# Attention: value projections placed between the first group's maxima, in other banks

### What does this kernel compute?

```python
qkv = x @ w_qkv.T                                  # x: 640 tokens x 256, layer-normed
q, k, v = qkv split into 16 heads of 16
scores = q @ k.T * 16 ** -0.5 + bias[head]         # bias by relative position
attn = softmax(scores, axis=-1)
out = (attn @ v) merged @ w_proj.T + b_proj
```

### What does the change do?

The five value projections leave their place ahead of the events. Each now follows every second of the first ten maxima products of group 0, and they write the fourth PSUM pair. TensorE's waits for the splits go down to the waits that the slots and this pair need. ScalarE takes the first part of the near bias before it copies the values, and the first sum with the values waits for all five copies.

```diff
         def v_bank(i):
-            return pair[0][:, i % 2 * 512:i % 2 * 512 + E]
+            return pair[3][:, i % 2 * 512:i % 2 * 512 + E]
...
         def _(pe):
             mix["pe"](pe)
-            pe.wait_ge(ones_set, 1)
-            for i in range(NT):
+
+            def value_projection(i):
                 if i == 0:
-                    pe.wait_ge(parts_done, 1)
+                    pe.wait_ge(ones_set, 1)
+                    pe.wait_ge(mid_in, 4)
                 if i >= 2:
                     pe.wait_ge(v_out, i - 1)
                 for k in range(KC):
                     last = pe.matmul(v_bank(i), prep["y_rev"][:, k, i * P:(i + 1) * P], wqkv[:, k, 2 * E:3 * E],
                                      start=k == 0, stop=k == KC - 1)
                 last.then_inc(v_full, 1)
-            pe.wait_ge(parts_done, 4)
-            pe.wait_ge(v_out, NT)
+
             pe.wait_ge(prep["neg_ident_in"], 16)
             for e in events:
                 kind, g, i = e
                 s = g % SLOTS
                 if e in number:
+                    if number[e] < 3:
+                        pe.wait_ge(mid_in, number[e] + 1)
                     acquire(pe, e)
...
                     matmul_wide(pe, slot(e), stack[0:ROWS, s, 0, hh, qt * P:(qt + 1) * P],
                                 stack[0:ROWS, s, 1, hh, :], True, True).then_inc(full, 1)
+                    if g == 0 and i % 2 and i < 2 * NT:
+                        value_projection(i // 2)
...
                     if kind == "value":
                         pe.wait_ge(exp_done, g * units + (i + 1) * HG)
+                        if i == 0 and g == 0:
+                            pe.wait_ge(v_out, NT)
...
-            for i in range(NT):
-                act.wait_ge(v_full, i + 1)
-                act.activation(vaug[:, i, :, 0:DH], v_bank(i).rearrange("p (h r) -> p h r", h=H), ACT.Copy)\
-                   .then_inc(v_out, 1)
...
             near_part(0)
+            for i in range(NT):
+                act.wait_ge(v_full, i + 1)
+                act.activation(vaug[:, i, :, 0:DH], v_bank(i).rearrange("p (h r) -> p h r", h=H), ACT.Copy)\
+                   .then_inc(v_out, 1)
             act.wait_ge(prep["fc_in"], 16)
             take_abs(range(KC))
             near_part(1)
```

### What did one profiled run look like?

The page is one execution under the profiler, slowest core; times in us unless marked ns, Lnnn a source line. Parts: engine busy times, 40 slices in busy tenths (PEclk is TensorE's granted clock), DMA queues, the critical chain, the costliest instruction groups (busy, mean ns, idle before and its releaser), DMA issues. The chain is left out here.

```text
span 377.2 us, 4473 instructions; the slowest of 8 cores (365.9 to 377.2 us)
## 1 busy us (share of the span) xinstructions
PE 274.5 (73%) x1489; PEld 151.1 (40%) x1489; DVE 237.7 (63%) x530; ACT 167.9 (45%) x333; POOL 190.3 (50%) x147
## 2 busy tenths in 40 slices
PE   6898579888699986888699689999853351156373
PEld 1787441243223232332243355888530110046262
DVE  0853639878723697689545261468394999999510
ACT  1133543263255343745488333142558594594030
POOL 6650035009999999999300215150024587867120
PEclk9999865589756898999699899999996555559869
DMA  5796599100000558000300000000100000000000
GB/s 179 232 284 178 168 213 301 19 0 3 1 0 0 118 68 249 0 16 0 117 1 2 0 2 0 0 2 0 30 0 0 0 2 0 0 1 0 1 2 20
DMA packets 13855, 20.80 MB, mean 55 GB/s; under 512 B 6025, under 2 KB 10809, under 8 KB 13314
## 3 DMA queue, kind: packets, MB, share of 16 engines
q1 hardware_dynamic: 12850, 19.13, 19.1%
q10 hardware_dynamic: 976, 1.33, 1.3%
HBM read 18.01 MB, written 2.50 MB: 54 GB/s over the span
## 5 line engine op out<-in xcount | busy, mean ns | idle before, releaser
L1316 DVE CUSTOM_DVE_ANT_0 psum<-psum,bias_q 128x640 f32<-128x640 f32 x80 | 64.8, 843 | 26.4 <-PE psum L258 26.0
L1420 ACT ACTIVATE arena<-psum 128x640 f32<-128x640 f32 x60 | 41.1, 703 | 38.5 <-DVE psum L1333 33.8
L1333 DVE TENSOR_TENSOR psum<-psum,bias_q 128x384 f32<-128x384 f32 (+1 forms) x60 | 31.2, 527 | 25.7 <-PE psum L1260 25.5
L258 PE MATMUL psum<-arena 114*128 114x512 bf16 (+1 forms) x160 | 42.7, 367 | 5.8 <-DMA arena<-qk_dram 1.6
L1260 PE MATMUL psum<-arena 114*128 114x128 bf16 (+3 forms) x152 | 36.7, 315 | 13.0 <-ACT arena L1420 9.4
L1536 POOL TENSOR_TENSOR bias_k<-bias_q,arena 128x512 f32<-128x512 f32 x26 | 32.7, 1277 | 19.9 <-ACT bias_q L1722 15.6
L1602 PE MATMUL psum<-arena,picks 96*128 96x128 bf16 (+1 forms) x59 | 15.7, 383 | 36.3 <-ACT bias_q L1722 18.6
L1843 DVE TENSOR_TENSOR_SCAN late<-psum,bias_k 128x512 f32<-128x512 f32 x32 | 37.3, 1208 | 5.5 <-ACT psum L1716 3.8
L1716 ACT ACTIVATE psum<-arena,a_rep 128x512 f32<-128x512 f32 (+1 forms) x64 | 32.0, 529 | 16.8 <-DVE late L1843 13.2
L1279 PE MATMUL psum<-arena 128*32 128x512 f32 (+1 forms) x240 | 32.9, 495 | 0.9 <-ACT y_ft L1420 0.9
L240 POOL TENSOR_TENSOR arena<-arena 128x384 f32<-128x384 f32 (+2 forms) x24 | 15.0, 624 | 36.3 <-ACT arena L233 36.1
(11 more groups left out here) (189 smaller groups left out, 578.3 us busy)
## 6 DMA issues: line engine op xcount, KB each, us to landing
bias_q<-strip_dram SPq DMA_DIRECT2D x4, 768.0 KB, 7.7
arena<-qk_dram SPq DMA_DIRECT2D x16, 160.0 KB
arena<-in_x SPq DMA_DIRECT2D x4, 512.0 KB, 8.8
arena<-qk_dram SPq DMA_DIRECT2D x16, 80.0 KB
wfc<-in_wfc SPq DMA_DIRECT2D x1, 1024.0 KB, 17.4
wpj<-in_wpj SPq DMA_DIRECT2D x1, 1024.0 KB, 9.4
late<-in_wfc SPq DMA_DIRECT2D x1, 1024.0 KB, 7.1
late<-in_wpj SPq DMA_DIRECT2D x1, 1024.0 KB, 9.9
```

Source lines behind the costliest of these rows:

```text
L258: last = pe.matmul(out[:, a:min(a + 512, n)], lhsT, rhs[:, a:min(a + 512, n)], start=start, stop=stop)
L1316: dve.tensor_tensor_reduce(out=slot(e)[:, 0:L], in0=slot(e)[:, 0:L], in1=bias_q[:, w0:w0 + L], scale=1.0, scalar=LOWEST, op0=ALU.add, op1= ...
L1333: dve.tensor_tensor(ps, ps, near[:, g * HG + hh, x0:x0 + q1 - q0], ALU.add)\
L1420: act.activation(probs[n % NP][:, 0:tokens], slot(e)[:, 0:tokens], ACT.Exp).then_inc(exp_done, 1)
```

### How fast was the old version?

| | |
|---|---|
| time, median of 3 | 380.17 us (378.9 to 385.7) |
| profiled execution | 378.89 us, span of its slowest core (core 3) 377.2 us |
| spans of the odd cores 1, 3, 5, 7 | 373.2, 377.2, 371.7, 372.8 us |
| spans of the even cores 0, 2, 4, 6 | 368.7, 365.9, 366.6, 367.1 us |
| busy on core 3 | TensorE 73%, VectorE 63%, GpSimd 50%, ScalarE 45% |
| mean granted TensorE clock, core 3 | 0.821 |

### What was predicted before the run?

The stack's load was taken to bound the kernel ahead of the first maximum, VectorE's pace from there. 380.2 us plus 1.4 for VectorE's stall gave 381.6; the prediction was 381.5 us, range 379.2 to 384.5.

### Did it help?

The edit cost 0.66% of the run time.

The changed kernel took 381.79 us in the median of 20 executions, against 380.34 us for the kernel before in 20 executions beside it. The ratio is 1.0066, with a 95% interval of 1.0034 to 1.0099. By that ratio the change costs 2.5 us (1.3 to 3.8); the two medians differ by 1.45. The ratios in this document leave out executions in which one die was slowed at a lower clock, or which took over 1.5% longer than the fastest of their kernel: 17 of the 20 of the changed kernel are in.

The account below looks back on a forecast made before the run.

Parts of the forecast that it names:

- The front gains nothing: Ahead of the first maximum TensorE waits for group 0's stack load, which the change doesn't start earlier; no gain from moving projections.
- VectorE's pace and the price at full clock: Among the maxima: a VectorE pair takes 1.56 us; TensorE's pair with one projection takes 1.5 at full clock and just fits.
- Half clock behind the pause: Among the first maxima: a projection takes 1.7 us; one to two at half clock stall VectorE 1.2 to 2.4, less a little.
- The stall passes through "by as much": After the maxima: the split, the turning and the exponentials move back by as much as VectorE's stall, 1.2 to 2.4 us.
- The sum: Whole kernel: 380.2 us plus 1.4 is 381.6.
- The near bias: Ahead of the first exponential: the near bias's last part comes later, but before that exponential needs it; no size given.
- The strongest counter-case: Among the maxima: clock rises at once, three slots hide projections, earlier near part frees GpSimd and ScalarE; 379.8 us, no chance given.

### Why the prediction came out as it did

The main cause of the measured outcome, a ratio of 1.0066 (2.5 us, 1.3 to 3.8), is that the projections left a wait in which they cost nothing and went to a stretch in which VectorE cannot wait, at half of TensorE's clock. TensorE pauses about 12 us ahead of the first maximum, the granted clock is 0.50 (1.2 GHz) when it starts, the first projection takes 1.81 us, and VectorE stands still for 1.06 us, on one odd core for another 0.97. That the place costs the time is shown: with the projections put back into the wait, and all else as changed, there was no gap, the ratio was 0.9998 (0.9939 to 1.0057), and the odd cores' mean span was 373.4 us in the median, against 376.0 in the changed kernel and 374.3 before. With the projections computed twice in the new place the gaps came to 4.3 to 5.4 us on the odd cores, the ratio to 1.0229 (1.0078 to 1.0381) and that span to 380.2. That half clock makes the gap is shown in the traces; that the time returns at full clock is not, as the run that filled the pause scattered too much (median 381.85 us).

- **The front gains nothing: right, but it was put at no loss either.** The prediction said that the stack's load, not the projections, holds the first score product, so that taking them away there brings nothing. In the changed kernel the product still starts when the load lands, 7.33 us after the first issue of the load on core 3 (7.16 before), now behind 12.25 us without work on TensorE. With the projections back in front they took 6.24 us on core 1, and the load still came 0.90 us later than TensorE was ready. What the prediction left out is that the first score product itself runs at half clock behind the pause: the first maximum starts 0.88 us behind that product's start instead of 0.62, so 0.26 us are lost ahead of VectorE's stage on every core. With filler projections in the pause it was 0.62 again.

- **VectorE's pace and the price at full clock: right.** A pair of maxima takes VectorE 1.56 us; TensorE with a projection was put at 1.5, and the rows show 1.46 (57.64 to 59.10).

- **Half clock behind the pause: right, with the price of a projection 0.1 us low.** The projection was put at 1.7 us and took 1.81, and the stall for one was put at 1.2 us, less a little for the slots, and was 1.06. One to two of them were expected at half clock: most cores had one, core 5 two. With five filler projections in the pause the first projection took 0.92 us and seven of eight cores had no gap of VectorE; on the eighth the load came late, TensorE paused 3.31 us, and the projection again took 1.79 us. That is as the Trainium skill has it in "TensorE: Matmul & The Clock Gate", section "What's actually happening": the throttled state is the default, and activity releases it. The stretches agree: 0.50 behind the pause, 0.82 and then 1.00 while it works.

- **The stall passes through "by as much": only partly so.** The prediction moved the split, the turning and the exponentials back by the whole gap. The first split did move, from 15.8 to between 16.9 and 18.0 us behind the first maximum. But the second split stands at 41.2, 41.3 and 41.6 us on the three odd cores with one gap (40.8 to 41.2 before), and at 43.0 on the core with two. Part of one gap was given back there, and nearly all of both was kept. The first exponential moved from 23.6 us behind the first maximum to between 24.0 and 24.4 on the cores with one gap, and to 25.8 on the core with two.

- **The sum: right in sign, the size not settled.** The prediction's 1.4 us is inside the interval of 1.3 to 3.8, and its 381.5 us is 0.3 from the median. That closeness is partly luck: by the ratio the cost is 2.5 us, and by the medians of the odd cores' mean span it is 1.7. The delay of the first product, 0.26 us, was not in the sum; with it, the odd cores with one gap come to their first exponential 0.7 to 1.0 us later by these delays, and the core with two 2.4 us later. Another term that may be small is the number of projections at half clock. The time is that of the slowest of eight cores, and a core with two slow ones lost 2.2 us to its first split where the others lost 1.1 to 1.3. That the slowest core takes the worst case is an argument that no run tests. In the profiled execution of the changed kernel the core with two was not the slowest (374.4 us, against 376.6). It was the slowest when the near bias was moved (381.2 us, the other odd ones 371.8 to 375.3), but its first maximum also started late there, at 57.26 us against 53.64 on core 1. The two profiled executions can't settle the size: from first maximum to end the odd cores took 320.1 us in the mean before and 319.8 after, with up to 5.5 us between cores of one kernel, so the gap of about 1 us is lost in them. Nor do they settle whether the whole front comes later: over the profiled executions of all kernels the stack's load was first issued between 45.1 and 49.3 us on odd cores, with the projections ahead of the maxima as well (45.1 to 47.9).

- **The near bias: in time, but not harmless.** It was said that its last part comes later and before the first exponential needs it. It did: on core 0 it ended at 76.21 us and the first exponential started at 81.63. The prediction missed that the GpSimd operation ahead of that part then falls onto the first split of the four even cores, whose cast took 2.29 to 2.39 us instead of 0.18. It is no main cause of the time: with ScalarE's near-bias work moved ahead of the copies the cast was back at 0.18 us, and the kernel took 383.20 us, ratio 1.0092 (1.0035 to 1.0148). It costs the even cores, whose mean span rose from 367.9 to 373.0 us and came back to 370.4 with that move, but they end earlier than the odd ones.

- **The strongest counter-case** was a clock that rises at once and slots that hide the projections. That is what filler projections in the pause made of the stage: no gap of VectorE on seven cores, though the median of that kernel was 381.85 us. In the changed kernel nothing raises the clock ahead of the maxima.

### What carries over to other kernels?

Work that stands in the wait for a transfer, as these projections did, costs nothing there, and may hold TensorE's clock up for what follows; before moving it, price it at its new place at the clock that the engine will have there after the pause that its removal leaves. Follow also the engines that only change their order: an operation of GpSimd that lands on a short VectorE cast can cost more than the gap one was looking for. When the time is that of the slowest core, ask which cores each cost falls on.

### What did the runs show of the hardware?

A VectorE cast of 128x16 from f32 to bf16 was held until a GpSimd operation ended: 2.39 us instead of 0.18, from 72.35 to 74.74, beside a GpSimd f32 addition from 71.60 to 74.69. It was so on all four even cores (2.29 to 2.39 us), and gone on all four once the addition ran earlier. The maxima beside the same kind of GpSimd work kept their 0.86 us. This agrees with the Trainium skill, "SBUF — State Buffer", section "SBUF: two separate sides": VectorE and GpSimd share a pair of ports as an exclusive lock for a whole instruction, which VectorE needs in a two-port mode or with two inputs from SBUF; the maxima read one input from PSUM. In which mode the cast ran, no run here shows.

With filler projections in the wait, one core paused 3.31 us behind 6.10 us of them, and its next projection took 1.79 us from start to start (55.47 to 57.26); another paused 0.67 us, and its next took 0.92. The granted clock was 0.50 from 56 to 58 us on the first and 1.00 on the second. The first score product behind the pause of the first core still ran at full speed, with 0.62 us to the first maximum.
──────
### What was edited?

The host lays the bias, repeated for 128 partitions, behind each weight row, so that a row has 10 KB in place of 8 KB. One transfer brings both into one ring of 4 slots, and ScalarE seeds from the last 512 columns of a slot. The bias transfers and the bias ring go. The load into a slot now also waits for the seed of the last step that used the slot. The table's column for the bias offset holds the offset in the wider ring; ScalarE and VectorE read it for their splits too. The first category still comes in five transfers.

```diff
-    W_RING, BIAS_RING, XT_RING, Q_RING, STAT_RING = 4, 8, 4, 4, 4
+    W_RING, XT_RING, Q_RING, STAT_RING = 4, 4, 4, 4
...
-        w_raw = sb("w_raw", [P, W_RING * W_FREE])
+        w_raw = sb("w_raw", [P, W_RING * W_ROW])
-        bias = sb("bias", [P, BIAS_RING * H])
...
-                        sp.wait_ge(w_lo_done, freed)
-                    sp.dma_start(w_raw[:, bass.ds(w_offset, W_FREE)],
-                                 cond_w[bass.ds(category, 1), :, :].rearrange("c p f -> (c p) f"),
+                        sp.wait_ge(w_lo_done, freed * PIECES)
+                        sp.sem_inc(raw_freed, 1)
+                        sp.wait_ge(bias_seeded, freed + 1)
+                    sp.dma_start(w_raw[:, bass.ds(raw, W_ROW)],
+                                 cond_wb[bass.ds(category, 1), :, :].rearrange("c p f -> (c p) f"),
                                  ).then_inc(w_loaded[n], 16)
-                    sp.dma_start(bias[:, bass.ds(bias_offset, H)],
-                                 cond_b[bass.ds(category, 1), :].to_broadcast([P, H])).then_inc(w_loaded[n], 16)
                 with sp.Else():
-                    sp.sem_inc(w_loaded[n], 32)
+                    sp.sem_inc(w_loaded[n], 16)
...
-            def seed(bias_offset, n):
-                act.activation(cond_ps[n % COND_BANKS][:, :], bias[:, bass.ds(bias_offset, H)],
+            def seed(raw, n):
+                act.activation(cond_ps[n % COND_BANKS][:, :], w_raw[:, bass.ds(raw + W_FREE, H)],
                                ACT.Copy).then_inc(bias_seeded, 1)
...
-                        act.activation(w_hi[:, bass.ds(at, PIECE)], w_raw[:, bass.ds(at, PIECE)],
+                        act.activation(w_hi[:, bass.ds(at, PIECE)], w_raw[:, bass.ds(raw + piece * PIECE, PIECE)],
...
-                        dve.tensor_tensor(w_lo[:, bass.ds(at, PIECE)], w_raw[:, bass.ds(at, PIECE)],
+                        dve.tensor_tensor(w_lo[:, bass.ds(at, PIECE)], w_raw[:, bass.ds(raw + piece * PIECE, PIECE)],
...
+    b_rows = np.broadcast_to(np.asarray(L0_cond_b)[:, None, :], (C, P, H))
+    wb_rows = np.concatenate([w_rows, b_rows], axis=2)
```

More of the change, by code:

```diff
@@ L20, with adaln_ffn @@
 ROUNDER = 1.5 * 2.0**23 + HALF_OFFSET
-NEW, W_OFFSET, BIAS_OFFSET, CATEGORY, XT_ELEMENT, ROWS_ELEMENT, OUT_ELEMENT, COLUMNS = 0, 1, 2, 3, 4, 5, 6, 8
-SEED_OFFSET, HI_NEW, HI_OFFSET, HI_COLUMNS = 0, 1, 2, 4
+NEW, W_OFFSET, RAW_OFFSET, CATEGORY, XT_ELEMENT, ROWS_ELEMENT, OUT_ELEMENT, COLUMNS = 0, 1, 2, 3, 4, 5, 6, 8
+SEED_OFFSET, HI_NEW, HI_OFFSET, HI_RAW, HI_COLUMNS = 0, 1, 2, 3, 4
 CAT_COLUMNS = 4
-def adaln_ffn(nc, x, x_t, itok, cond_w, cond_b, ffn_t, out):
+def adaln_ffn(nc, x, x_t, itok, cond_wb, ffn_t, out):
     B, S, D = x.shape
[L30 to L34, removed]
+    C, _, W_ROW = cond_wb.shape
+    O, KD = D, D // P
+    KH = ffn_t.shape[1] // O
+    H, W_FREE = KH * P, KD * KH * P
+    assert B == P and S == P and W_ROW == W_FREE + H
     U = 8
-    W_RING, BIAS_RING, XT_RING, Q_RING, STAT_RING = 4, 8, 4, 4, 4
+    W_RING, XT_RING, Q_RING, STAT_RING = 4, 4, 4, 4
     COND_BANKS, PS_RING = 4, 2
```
──────
**Instructions to follow:** Identify every line above with the string "itok" in it. Copy those lines.

**Answer space:**
-def adaln_ffn(nc, x, x_t, itok, cond_w, cond_b, ffn_t, out):
+def adaln_ffn(nc, x, x_t, itok, cond_wb, ffn_t, out):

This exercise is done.